The lamp was brought in and the fire renewed, and the two friends sat by the hearth, silent, quiet. Clara's face had a sweet, serene look: Beulah's was composed, so far as rigidity of features betokened; yet the firm curve of her full upper lip might have indexed somewhat of the confusion which reigned in her mind. Once a great, burning light flashed out from her eyes, then the lashes drooped a little and veiled the storm. After a time Clara lifted her eyes, and said gently:

"Will you read to me, Beulah?"

"Gladly, gladly; what shall it be?" She sprang up eagerly.

"Anything hopeful and strengthening. Anything but your study-books of philosophy and metaphysics. Anything but those, Beulah."

"And why not those?" asked the girl quickly.

"Because they always confuse and darken me."

"You do not understand them, perhaps?"

"I understand them sufficiently to know that they are not what I need."

"What do you need, Clara?"

"The calm content and courage to do my duty through life. I want to be patient and useful."

The gray eyes rested searchingly on the sweet face, and then, with a contracted brow, Beulah stepped to the window and looked out. The night was gusty, dark, and rainy; heavy drops pattered briskly down the panes. She turned away, and, standing on the hearth, with her hands behind her, slowly repeated the beautiful lines, beginning:

"'The day is done, and the darkness Falls from the wings of night, As a feather is wafted downward From an eagle in his flight.'"

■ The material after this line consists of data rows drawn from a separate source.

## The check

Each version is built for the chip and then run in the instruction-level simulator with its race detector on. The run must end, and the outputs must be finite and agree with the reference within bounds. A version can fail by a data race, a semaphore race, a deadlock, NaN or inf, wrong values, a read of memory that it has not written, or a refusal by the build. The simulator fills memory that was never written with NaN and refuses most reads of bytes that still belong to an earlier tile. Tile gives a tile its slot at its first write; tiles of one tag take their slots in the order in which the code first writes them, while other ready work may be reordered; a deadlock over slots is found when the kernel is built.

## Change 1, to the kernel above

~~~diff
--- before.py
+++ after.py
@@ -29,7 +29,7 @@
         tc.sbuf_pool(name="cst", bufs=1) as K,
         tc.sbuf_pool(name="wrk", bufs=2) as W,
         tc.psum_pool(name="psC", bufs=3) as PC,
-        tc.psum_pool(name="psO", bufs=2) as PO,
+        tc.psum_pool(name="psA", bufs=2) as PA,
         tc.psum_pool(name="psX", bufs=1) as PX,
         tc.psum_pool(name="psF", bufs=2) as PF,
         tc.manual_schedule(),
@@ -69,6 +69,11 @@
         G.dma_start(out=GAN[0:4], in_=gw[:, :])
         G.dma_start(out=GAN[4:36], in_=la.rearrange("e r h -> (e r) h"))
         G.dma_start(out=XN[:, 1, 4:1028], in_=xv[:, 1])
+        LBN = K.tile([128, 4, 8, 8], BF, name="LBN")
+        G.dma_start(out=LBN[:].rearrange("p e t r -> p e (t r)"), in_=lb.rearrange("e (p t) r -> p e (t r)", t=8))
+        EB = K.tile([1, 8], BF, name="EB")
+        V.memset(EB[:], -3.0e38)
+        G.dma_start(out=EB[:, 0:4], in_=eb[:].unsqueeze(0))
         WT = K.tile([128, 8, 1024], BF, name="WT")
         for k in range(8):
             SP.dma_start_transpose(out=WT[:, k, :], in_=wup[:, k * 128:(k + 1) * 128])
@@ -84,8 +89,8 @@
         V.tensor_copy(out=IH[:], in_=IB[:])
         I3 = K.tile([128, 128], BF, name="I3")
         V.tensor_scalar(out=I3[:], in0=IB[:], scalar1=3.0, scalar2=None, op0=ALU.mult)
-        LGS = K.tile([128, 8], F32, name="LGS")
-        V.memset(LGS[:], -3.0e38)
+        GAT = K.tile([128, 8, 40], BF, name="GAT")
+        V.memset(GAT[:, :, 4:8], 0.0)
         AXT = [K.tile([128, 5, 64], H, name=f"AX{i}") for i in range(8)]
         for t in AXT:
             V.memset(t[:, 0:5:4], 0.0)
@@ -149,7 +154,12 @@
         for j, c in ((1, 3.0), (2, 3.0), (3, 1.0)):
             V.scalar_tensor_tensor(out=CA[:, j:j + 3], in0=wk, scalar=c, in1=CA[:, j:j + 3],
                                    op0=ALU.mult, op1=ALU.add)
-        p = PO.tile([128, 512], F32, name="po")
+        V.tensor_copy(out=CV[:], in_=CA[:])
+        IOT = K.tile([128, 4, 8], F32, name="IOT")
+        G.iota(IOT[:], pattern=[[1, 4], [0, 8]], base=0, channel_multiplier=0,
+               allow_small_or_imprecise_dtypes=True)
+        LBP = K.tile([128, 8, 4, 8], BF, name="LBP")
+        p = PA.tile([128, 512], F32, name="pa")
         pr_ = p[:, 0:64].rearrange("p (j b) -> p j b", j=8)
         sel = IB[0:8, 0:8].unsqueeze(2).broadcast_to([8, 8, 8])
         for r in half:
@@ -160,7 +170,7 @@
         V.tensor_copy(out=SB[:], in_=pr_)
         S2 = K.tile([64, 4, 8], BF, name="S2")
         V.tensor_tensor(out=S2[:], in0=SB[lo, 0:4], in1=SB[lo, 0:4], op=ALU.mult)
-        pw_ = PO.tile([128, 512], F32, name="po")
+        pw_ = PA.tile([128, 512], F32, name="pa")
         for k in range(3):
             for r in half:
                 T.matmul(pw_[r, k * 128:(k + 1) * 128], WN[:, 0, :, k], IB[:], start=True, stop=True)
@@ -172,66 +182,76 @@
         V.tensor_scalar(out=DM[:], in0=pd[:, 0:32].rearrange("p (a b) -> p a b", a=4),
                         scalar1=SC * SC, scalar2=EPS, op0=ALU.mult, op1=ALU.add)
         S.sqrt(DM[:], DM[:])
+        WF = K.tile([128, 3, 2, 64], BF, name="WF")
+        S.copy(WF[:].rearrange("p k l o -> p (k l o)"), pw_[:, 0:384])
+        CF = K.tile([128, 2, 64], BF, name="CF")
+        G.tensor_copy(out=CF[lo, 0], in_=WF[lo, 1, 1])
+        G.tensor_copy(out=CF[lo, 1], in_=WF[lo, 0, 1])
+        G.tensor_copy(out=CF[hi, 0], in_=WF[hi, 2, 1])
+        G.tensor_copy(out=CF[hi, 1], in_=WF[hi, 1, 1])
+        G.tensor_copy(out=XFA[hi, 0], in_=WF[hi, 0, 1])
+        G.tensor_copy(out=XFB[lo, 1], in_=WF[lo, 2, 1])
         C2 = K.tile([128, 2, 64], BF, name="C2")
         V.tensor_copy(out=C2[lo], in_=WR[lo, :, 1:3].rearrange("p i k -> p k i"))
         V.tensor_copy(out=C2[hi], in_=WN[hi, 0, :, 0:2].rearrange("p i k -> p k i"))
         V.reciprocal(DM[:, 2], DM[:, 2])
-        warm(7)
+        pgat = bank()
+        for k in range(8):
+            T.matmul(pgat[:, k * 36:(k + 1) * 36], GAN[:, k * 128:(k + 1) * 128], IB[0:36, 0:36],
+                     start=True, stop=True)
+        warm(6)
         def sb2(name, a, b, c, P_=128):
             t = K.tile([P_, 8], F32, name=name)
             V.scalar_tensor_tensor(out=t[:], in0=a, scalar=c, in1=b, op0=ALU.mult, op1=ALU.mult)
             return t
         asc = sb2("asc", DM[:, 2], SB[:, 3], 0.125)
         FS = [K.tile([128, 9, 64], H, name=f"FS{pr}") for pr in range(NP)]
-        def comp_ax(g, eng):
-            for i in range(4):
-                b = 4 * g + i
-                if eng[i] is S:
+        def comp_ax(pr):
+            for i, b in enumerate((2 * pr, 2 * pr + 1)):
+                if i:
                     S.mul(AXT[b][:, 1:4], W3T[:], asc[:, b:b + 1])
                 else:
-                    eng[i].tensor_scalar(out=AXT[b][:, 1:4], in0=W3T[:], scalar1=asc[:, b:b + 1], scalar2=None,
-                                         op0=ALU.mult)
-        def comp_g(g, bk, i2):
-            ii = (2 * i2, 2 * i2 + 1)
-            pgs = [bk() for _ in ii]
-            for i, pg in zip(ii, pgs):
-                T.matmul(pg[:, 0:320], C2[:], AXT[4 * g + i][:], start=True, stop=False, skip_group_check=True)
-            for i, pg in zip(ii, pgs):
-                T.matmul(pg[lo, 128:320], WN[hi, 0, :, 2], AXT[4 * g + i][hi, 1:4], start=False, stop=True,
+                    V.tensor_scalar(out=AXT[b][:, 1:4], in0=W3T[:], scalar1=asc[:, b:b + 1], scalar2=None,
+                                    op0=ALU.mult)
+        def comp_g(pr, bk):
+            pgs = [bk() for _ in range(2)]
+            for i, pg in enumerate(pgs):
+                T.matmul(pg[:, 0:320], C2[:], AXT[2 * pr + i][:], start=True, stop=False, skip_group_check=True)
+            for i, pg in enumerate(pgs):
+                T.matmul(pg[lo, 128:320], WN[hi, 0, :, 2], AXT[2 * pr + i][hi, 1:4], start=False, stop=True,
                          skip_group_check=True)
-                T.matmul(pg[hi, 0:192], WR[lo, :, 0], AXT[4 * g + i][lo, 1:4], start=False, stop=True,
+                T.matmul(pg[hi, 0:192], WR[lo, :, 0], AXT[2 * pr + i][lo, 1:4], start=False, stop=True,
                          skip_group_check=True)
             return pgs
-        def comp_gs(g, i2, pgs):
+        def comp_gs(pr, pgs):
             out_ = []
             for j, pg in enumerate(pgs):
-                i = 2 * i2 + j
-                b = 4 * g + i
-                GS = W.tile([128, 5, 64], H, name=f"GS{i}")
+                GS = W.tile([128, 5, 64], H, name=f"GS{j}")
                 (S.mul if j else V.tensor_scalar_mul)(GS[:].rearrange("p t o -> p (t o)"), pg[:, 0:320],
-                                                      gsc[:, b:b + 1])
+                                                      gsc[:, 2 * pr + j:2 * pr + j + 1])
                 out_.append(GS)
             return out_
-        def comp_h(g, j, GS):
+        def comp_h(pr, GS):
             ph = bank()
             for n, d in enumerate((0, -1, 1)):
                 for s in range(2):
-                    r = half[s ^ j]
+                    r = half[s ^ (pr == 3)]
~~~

Her voice was low and musical, and, as she concluded the short poem which seemed so singularly suited to Clara's wishes, the latter said earnestly:

"Yes, yes, Beulah,"

"'Such songs have power to quiet The restless pulse of care, And come like the benediction That follows after prayer.'"

"Let us obey the poet's injunction, and realize the closing lines:"

"'And the night shall be filled with music, And the cares that infest the day Shall fold their tents, like the Arabs, And as silently steal away.'"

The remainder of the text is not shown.